The story of the school starts at St Omer in what was then the Spanish Low Countries in 1593, where a college was founded by Father Robert Parsons for English boys, unable to receive a Catholic education in Elizabethan England. As such it was one of a number of expatriate English schools operating on the European mainland during the centuries when Catholicism was proscribed in England.

In 1762, when the French Parlement turned against the Jesuits, the school, in what was then a part of France, was forced to move. During subsequent decades, when the Jesuit Order was suppressed in most countries, the college was one of the institutions through which it managed to maintain a continuous existence.

After St Omer (still known in Stonyhurst parlance by its old English name of St. Omers), the college settled in Bruges where it continued until 1773 when it was again forced to move, reassembling at Liège, under the protection of its bishop.

In 1794 yet another move was forced upon the school, and a new home was found at Stonyhurst Hall in Lancashire, an ideal county for the school to settle in because it was still a Catholic stronghold and its rural, isolated character provided the hope that the school would be left alone by the authorities. Not taking any chances however, a number of hiding places were created throughout the building should the Jesuits face persecution again, and when Saint Mary's Hall was constructed in the following century, a secret escape tunnel, which still survives, was also built linking the seminary to an exit in the gardens.

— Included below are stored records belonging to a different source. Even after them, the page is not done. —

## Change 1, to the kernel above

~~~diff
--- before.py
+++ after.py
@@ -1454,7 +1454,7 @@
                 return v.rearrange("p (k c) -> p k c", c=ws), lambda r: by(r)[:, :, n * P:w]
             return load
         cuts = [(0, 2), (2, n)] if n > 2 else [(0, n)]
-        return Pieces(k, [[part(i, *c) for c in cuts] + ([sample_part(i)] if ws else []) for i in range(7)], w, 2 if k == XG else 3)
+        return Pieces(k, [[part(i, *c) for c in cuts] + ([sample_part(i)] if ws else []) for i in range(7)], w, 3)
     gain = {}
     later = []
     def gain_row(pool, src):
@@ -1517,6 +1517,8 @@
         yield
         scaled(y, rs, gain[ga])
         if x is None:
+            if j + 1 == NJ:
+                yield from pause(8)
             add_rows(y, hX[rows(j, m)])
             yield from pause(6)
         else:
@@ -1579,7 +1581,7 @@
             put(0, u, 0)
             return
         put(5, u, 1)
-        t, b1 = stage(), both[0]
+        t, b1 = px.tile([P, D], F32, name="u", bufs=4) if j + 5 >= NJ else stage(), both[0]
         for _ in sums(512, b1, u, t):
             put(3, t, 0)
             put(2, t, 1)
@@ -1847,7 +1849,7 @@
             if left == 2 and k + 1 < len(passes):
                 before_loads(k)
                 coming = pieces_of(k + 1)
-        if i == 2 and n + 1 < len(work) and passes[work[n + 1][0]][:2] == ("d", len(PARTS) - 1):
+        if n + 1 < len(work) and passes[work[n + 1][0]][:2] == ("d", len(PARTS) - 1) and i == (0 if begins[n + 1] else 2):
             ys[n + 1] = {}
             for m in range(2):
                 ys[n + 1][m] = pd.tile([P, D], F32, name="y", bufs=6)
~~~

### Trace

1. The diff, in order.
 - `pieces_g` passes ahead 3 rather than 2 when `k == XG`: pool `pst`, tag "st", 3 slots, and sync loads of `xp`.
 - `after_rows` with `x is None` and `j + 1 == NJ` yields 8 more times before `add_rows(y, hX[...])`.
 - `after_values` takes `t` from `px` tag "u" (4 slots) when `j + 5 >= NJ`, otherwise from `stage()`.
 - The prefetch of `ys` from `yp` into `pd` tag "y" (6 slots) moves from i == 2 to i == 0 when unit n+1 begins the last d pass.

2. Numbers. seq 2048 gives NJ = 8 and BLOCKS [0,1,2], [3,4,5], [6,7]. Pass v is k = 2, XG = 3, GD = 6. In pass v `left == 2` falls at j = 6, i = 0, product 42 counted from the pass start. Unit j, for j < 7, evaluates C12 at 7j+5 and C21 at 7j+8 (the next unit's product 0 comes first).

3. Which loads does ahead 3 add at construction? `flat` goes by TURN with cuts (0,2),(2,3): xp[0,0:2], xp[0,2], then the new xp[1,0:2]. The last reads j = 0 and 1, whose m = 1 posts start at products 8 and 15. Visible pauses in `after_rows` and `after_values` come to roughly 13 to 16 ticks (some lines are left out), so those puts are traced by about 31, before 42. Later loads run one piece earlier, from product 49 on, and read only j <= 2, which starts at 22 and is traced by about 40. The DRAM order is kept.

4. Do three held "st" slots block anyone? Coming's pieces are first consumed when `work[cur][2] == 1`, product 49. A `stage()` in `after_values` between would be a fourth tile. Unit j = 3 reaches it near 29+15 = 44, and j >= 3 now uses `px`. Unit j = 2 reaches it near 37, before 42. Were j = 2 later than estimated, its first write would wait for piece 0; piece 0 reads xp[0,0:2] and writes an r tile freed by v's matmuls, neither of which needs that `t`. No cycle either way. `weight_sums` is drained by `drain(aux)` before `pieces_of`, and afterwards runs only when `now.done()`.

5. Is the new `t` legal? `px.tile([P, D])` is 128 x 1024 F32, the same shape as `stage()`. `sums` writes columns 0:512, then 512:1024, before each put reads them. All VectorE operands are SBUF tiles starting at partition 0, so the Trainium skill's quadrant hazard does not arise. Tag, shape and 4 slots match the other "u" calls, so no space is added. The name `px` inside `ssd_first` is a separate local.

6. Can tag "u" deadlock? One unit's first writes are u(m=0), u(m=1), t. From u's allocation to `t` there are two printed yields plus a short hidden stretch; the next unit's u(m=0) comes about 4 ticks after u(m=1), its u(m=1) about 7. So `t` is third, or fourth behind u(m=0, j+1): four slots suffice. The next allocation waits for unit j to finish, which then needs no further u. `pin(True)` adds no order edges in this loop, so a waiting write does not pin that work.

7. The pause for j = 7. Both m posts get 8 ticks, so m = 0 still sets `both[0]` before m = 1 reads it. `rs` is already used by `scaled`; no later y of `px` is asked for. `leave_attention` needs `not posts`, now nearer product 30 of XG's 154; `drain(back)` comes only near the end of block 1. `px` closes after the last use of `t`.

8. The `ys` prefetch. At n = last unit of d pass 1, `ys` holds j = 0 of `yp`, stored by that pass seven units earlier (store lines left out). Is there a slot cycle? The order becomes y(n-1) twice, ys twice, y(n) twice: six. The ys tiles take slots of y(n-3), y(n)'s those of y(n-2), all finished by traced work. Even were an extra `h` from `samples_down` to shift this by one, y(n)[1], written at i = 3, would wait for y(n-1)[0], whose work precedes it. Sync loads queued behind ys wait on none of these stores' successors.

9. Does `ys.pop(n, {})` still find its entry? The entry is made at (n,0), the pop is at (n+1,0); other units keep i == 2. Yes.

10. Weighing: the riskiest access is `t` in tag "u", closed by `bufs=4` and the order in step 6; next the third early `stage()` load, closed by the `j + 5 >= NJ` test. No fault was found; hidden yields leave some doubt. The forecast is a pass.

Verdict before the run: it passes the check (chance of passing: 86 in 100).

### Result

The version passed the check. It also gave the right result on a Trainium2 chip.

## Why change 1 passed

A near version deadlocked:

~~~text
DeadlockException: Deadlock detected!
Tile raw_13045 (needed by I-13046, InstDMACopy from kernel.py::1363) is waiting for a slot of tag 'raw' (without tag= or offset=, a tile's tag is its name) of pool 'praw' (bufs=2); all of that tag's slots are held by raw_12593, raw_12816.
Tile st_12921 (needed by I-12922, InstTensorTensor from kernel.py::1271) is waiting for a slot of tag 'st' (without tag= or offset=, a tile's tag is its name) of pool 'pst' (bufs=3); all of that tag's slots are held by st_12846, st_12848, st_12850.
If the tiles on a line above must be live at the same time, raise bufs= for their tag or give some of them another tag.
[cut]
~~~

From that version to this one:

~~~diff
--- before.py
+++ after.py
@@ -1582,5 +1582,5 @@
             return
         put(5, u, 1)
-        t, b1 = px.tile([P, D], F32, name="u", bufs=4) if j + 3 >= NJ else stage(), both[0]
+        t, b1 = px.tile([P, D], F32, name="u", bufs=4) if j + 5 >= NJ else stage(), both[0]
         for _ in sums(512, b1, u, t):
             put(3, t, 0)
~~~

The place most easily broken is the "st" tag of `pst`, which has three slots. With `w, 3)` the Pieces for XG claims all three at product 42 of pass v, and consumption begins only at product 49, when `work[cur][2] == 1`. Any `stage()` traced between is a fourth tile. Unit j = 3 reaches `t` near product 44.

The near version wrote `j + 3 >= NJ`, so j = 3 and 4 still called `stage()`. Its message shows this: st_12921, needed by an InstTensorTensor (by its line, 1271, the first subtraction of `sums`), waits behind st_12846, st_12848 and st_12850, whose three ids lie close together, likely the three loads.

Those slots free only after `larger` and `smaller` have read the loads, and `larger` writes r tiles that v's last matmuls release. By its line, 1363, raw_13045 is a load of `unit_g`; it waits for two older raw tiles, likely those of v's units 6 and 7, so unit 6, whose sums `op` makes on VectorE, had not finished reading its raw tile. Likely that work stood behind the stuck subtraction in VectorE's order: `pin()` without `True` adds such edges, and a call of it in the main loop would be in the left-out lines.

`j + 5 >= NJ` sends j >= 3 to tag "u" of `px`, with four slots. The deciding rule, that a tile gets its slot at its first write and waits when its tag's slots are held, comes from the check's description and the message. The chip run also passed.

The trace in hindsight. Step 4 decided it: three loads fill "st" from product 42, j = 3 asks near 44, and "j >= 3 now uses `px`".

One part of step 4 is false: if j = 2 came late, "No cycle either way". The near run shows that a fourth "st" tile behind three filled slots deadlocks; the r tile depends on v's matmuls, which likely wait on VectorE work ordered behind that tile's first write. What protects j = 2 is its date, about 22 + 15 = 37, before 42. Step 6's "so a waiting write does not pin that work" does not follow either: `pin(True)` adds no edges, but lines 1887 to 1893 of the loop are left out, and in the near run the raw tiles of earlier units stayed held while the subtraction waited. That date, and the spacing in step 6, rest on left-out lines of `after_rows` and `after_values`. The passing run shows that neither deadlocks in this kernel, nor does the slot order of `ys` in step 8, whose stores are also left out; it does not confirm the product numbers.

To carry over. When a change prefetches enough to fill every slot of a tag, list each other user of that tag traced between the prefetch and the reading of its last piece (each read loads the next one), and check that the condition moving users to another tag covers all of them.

The honour of being the last student at Liège and the first at Stonyhurst was claimed by a George Lambert Clifford whose bust is today on display in the Do Room; it is recorded that he and a fellow pupil from Liège, Charles Brooke, were the first of the migrants to arrive at the Stonyhurst mansion and raced down the Avenue together, but whilst his antagonist was waiting to be let in, Clifford spotted an open window and darted in, to be remembered by posterity as Stonyhurst's first pupil.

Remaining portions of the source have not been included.